Booklist's Selenia Paz wrote, "This fast-paced journey into Latinx folklore, with its clever protagonist, is sure to keep readers turning pages into the night."'

Kirkus said the novel is a "fantastic and fantastical debut," writing, "Mejia’s writing is fast-paced and engaging, as the colorful imagery places readers in Southwestern cacti fields and in the tumultuous mindset of an insecure 12-year-old. For all its exploration of Pao’s internal landscape, there is action aplenty".

Multiple reviewers commented on Mejia's inclusion of "realistic plot points" in this fantastical novel, including "socioeconomic and immigration concerns, the tension between science and superstition".

Publishers Weekly also highlighted how the author "draws upon [their] Latinx heritage to conjure creatures from folklore, such as chupacabras, La Llorona", "wailing ghost woman, and other dark creatures".' Shelf Awareness's Shelley Diaz also praised how Mejia "adeptly showcases [...] details about Mexican American culture".

Reviewers also mentioned the novel's character development.

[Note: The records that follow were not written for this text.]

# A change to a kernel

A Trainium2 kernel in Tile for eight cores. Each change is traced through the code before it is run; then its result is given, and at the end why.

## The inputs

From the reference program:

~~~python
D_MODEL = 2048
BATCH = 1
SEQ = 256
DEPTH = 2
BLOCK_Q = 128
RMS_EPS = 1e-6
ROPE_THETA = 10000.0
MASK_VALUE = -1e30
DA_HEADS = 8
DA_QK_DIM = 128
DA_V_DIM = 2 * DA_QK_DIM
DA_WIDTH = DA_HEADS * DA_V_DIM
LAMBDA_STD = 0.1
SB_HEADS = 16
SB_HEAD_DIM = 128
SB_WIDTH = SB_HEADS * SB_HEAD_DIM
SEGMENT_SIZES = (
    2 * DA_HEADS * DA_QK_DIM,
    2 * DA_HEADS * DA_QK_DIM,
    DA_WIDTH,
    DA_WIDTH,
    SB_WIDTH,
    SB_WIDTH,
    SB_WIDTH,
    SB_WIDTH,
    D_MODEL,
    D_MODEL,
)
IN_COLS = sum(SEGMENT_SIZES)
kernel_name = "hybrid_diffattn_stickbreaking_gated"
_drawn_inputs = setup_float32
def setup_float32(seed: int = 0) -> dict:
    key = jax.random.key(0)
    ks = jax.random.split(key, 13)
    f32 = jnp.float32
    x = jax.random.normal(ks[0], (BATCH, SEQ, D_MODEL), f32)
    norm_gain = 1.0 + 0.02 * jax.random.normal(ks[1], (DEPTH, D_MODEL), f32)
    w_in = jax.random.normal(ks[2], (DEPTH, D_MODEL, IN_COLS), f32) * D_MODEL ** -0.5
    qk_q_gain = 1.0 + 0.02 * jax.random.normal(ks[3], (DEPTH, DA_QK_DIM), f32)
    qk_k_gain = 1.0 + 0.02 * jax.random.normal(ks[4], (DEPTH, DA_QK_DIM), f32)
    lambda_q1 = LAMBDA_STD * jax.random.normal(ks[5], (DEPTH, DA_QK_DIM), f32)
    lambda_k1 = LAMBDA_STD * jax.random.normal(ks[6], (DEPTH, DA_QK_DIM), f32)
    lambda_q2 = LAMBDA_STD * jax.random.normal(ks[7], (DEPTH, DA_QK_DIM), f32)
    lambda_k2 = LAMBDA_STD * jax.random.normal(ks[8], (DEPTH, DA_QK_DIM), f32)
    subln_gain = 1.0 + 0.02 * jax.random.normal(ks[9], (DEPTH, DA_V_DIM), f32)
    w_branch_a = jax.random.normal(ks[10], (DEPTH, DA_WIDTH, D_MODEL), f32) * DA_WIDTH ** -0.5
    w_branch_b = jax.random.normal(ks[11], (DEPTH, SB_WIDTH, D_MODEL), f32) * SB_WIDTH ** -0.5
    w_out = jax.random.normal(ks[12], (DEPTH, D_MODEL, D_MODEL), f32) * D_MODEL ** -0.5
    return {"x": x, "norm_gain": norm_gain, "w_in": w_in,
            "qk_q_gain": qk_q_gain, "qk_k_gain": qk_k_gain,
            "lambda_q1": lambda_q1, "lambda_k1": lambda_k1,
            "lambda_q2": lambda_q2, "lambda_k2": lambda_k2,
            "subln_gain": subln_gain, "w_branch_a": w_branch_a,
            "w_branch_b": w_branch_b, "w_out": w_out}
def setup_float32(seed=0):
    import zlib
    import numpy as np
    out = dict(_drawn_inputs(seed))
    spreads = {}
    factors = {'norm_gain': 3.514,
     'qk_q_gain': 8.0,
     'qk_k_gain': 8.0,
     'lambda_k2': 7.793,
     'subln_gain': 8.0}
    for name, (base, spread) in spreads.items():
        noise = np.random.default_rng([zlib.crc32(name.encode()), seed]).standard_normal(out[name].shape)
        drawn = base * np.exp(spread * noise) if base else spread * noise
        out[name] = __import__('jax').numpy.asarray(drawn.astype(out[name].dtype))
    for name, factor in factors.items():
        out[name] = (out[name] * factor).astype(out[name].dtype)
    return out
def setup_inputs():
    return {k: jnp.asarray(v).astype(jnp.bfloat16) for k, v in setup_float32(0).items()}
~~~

Publishers Weekly wrote, "Complicated emotional development is a particular strength—Paola wrestles with issues of anger and forgiveness, mother-daughter strife, and the new 'boy-girl weirdness' between her and Dante en route to becoming a reluctant hero". Shelley Diaz, writing for Shelf Awareness, noted how Paola helped "[imbue the] middle-grade debut with vulnerability and fierceness".

Diaz also commented on how "clever chapter headings add humor in between harrowing scenes, and duplicitous characters will keep readers guessing whom to trust".

== Television adaptation ==
A live action Disney+ series was announced on February 8, 2022.